P22 Could add a sentence to encourage users to look in their working directory and confirm that a new file has indeed been added
P23 This processed all of the files, but it also output an error message that might be worth calling out: Syntax Warning: Invalid Font Weight
P29 This line also returned Syntax Warning: Invalid Font Weight. By "image extraction," are you referring to the images of the scanned pages themselves and not images (like illustrations or photographs) that might be present in some of the pages? Originally, I though extracting images referred to the latter, but looking at the PNGs that this line of code returned, it looks like it took each PDF and turned each page into an image file. Since there are other Programming Historian lessons that talk about image extraction in the sense of extracting illustrations, you might add a note here that explains that in this context, extracting images from PDF files means turning each page into an image file.
P31 Might add a note that this step could take a few minutes
P36 Typo: "This will download all English..." You could include a parenthetical to say how many texts (340) are being downloaded as a way for users to make sure the code grabbed them all.
P37 Might specify that 340 text files will be generated, along with "list_of_files.txt," a document that includes the names of all of the extracted texts.
P38 For the last bullet point, you might add a sentence about how to interpret/evaluate/explain the results since each run could be different.
P39 In anticipation of things users might do accidentally, you could include a parenthetical note after "all 340 text files" to remind users not to include "list_of_files.txt." Also, is it possible to hyperlink "example Corpus" so that it goes to the stoplist you mention?
P40 Typo: "evaluate the Topic Model and its thirty topics."
P46 It would be helpful to have a sentence here that explains what's in those documents - why should someone read them, what do they say about PDFs (do they describe how they're created or do they focus on working with or archiving them)? Depending on the answers to those questions, this might be better as a footnote rather than as a concluding remark.
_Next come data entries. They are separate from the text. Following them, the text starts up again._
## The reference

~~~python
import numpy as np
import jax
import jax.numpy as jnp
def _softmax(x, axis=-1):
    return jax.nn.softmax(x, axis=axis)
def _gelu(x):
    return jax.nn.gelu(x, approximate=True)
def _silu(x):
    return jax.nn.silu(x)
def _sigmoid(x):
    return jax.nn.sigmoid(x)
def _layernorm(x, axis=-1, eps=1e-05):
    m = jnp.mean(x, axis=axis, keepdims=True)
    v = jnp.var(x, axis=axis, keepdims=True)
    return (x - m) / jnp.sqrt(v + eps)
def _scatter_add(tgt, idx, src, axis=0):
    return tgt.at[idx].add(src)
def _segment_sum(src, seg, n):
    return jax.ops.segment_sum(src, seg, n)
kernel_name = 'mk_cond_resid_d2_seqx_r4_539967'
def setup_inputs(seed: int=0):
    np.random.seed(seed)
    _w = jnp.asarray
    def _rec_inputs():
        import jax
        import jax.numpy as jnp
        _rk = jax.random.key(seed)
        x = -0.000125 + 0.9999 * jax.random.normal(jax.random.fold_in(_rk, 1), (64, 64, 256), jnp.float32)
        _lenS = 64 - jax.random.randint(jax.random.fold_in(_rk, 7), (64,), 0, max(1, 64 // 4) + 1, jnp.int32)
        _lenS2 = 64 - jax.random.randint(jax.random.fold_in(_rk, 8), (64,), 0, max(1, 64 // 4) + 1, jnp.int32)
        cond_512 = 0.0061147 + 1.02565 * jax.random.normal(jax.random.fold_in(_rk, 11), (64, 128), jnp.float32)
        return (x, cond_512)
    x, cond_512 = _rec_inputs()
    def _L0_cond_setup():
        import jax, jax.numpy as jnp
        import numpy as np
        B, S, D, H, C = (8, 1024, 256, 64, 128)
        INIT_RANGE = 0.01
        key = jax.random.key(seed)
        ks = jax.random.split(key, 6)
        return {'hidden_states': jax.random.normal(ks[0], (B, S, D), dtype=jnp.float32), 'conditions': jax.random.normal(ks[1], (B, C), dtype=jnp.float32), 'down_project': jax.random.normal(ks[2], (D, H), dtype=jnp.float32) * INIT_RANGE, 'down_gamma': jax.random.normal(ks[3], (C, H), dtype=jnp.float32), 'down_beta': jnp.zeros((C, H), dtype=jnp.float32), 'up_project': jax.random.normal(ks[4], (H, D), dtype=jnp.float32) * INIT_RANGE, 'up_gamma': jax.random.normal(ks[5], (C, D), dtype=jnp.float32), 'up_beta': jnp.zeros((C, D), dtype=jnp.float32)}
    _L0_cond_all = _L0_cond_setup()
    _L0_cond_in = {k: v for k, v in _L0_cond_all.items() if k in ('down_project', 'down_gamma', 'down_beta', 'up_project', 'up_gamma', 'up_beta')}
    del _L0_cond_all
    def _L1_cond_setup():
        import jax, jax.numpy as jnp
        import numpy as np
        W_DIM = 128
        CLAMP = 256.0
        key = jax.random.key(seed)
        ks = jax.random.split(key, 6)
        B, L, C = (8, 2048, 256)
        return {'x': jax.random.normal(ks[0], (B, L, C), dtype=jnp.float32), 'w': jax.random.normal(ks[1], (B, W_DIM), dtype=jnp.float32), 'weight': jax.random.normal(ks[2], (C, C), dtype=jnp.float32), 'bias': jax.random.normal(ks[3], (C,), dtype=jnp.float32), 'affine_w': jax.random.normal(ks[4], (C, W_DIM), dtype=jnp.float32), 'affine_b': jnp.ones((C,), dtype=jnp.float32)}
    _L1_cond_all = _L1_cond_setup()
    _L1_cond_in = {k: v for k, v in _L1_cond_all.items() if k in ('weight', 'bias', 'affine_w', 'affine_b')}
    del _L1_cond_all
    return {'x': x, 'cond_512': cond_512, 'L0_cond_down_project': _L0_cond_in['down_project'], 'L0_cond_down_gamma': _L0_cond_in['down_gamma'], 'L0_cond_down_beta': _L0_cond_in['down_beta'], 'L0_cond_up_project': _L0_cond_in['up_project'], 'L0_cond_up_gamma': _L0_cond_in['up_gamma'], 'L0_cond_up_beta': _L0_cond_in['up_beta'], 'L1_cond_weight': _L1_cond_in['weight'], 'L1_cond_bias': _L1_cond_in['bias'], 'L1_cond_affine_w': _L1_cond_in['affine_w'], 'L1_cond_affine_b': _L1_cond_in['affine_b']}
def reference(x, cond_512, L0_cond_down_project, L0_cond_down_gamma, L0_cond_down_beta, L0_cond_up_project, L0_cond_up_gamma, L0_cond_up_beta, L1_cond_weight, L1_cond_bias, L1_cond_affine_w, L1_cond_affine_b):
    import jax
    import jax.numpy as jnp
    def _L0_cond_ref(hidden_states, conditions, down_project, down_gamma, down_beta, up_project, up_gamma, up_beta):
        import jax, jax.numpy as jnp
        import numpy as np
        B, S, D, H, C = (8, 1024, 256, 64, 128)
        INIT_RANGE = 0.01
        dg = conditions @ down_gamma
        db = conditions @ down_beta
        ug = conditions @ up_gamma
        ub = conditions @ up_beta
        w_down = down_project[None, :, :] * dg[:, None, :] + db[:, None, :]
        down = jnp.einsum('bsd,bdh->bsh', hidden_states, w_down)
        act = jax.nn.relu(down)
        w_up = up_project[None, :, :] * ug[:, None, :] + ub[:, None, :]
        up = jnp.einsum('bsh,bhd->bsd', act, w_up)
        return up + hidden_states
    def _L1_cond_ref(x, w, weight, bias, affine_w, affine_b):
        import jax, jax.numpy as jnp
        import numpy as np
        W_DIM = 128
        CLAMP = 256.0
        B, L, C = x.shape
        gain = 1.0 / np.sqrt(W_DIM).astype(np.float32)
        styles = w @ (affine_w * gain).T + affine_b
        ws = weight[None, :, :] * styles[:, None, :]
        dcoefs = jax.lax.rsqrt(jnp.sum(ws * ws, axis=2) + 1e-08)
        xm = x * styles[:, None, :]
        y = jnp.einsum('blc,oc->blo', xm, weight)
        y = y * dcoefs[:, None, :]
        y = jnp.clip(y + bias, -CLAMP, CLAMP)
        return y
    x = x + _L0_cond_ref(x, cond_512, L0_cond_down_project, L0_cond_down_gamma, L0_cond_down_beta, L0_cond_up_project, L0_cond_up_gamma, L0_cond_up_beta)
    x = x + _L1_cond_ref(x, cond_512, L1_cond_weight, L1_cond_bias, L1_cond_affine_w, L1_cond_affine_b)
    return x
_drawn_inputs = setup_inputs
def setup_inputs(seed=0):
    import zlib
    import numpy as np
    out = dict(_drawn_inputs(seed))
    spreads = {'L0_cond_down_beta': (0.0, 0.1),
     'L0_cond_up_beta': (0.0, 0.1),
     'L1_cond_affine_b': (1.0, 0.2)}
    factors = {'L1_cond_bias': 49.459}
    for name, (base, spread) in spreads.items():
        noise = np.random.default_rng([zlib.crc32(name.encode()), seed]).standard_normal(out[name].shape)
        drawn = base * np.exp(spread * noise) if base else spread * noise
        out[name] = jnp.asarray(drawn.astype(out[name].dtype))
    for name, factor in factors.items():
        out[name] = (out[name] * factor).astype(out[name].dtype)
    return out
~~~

amsichani commented 4 years ago

Fantastic @cderose ! Many thanks for this. Waiting now for the review from @jackpay . Once received and in line with our editorial guidelines, I will aim to summarise the reviews as soon as possible and then @maehr could proceed with necessary revisions.

jackpay commented 4 years ago

As per the guideline I include a summary of my main observations, followed by any point specific observations, edits, points. Thank you very much for this opportunity.

Summary:

Navigating file structures: It might be worth spending a little time in intro paragraphs to talk about navigating file structures on the command line and getting people comfortable so they don't get lost later on.
e.g. cd ~/ takes you to your home directory, ./is your current directory, ~/Downloads takes you to Downloads. This can then be used as a lead in to creating a different working directory other than Downloads. i.e. Run this command mkdir ~/PDF2text - which will create a working directory in your home folder. Now navigate to this directory cd ~/PDF2text.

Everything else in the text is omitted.